Trevor is first to realise, because it’s his music, but even
he falls under the spell. As Shakespeare shows us in The Tempest,
unexpected music is like a change of soul, or its first arrival.
The Kracke household is united under the spell. Then Trevor remembers.
He’d forgotten his friend Richard in the change of dinner hour,
and the librarian has arrived punctually, for him, too early for
his host, and, finding the room empty, has put on Nielsen. ‘So
bitter was my heart’. The singer is another Dane, Axel Schiotz,
and Richard, unaware that the whole household’s above him,
turns the music up. High. Loud.
‘So bitter was my heart,
So tired was my foot …’
This is sung gravely, then there is a burst of energy:
‘Come spring!
Come Denmark’s gentle summer …’
The strings rise with the voice, then the horns enter, like an aurora,
golden as they pursue their mission of happiness, their discovery
of peace … As the second verse begins, Trevor explains:
‘It’s a friend of mine. We arranged to meet this evening.

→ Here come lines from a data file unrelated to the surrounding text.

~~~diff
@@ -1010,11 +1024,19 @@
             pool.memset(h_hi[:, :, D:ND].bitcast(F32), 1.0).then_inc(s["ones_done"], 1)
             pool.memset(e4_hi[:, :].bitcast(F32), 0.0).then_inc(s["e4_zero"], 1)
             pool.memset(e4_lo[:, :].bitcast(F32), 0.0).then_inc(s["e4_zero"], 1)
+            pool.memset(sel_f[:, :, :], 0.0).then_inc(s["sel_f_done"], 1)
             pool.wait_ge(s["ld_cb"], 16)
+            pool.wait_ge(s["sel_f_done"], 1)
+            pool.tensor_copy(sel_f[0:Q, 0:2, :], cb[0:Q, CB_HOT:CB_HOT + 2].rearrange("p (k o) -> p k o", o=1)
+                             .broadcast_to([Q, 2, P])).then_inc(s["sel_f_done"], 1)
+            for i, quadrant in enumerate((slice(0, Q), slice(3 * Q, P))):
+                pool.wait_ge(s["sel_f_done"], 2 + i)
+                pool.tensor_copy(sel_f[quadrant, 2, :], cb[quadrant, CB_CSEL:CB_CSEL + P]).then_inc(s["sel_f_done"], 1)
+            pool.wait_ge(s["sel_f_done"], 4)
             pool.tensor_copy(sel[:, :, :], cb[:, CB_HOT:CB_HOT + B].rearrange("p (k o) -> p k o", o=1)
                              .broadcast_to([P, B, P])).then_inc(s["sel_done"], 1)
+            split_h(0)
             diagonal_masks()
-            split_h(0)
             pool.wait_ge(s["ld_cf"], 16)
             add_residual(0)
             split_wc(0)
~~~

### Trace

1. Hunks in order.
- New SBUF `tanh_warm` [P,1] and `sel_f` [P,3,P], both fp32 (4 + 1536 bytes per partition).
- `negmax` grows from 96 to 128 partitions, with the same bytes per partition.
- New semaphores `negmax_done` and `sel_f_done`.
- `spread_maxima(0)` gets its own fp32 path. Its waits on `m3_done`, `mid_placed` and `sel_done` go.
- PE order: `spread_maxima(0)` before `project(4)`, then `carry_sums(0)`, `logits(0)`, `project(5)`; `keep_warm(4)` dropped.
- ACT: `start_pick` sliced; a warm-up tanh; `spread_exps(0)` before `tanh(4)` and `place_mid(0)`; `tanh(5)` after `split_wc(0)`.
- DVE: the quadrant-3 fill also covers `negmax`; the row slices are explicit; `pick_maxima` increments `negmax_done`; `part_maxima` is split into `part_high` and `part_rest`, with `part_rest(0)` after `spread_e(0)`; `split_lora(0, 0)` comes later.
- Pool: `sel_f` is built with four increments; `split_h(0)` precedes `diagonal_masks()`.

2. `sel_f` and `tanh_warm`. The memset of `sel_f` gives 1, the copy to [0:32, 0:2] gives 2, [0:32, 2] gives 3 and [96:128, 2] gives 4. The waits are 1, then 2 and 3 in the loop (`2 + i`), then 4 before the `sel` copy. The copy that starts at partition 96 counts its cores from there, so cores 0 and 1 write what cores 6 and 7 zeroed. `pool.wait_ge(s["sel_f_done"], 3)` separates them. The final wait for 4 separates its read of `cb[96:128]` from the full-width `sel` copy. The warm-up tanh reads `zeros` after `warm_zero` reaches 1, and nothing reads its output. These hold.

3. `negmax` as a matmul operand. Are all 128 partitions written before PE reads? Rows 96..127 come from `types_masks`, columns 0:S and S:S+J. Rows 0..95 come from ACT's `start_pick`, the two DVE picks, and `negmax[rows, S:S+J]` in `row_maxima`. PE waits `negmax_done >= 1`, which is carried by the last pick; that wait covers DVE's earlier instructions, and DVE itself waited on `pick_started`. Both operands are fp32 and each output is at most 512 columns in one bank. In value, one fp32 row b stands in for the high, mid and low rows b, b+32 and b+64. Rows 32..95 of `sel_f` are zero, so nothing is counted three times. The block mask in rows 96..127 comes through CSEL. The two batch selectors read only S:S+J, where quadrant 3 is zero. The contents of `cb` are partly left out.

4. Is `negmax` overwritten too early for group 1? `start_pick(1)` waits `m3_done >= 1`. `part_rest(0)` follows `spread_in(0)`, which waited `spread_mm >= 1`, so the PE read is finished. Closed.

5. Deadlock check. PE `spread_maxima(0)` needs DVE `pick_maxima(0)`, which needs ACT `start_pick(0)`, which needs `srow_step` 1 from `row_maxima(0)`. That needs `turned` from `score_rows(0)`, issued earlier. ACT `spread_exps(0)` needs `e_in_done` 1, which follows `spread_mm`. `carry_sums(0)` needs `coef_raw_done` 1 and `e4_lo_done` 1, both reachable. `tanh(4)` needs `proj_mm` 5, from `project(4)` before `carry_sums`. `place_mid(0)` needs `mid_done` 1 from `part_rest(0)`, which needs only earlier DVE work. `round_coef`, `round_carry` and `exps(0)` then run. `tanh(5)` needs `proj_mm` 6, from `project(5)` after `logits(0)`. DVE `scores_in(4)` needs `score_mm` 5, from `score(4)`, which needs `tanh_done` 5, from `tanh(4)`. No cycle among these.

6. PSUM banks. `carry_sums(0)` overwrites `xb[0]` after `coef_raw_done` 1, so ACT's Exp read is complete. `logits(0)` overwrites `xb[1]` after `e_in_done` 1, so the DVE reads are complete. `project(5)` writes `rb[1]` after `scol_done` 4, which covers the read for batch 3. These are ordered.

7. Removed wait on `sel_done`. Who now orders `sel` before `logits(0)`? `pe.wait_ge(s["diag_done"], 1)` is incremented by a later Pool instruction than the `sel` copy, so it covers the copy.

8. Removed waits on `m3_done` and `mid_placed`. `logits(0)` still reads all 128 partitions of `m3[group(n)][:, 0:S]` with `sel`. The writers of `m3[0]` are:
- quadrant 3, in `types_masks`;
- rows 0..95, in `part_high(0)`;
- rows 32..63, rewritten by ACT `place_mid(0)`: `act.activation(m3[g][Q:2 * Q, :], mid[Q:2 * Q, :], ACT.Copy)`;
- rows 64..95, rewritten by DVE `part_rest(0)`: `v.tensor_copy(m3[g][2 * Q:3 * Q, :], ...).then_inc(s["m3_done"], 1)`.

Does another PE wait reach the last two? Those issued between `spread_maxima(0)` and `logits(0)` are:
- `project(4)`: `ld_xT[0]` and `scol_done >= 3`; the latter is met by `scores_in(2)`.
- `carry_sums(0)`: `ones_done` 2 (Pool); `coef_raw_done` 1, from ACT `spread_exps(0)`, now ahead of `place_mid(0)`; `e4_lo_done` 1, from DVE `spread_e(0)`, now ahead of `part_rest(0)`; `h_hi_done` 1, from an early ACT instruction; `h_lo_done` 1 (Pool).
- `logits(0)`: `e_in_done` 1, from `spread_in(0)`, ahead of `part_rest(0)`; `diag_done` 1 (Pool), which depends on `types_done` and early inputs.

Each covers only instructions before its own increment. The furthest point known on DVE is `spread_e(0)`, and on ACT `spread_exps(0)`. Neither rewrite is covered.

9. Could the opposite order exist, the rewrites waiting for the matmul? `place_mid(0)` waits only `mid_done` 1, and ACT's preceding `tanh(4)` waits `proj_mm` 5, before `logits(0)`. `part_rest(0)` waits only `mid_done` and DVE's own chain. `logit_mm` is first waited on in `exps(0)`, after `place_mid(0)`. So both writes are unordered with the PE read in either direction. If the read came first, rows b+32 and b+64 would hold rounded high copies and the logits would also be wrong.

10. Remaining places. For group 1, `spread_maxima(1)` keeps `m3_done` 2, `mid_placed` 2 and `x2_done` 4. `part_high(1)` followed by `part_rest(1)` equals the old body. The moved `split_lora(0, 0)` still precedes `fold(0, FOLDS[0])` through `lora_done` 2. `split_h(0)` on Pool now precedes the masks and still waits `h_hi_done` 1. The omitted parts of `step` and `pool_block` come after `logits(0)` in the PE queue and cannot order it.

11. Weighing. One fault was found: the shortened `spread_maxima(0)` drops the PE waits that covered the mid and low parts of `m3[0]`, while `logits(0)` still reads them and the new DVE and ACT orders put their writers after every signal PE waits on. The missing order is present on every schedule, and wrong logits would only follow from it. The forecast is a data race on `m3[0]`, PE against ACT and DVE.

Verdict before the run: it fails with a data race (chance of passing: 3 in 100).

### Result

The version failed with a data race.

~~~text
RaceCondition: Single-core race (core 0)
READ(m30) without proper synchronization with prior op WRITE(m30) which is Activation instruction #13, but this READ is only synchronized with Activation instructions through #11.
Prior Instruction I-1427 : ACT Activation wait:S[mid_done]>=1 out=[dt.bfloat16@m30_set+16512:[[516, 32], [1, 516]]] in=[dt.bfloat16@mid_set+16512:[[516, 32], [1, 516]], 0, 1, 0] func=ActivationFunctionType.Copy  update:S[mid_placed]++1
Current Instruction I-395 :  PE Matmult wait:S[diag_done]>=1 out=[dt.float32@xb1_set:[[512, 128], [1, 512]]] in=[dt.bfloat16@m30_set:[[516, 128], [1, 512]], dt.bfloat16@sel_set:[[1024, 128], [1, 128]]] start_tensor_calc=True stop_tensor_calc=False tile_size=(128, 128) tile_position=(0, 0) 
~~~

He’s on time, you see, but we moved our dinner hour. This is
a song that he likes, almost more than I do. It’s Carl Nielsen,
Mrs K, you’ve heard me talking about him …’
The horns come in for the second time and the kitchen fills with
glory. Dah, dar dar dum! Trevor realises that although he’s
given the Krackes and their boarders all the explanation there is,
he’s explained nothing, or rather, he hasn’t explained
anything away. The magic is still magical. Axel Schiotz, on the other
side of the world from his tiny country, starts the third verse in
the same solemn way, then rises to his moment with Carl Nielsen,
a man who loved the people’s voice in song. The horns rise
and fall, lifting a room full of people all unexpecting. Trevor knows
that when the song ends Richard won’t play anything else, and
he doesn’t. Trevor eats fish with the Krackes, with Beryl and
the plumbing ‘boys’, his friends by now, who’ll
soon be returning to Melbourne, then he excuses himself to go downstairs.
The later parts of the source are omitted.